BEGIN

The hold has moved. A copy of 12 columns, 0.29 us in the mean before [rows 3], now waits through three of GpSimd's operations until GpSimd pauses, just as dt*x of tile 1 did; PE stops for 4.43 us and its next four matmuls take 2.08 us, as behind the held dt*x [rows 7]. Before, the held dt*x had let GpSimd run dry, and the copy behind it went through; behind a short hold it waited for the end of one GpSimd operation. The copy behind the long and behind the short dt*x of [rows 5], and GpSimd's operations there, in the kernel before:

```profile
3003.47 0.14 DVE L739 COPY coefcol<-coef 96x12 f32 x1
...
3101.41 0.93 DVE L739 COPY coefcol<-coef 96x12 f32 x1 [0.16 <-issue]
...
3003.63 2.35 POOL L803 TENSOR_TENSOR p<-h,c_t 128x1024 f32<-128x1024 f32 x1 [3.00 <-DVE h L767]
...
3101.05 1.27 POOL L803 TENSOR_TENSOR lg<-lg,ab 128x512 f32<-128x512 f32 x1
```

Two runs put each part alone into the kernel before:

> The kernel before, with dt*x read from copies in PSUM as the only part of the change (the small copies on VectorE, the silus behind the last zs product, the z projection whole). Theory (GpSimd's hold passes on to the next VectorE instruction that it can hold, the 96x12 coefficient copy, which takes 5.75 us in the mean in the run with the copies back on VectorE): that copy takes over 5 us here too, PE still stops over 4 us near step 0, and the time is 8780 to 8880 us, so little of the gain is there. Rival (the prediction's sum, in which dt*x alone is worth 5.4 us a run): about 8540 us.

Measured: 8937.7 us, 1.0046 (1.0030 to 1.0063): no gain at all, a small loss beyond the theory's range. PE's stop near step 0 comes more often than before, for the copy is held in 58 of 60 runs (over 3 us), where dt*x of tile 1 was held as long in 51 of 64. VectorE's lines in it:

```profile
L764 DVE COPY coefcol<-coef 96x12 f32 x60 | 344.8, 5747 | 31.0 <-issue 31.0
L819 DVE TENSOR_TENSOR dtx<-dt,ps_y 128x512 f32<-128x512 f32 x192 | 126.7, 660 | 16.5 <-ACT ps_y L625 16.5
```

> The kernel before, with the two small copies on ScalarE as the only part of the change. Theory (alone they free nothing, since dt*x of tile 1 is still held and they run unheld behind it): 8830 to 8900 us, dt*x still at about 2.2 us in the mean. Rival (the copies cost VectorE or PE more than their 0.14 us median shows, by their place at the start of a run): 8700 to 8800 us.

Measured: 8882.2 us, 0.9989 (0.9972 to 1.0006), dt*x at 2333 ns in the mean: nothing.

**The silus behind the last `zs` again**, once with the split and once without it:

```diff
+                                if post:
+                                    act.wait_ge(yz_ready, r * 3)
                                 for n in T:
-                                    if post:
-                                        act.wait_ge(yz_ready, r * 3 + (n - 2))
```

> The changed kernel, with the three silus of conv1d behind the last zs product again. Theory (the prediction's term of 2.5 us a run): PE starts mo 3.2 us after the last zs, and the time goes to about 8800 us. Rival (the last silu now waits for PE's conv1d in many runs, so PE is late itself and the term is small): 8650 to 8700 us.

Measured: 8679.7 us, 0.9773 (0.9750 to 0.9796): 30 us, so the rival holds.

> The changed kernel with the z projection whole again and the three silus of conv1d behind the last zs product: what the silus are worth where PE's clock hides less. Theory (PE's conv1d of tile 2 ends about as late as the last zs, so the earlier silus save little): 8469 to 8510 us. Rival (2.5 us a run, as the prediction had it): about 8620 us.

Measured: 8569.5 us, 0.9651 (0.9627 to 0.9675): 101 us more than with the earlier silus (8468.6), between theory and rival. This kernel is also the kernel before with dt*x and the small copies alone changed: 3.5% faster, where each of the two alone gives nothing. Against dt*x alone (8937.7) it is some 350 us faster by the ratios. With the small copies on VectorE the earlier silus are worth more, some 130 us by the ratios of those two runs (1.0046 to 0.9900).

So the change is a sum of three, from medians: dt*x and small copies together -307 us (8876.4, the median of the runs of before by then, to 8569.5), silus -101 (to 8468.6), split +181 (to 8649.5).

END

TASK INSTRUCTIONS
Repeat, character for character, the lines from the one that holds "Measured: 8679.7 us, 0.9773" to the final line of the material, inclusive, and no other lines.

TASK RESPONSE
Measured: 8679.7 us, 0.9773 (0.9750 to 0.9796): 30 us, so the rival holds.

> The changed kernel with the z projection whole again and the three silus of conv1d behind the last zs product: what the silus are worth where PE's clock hides less. Theory (PE's conv1d of tile 2 ends about as late as the last zs, so the earlier silus save little): 8469 to 8510 us. Rival (2.5 us a run, as the prediction had it): about 8620 us.

Measured: 8569.5 us, 0.9651 (0.9627 to 0.9675): 101 us more than with the earlier silus (8468.6), between theory and rival. This kernel is also the kernel before with dt*x and the small copies alone changed: 3.5% faster, where each of the two alone gives nothing. Against dt*x alone (8937.7) it is some 350 us faster by the ratios. With the small copies on VectorE the earlier silus are worth more, some 130 us by the ratios of those two runs (1.0046 to 0.9900).

So the change is a sum of three, from medians: dt*x and small copies together -307 us (8876.4, the median of the runs of before by then, to 8569.5), silus -101 (to 8468.6), split +181 (to 8649.5).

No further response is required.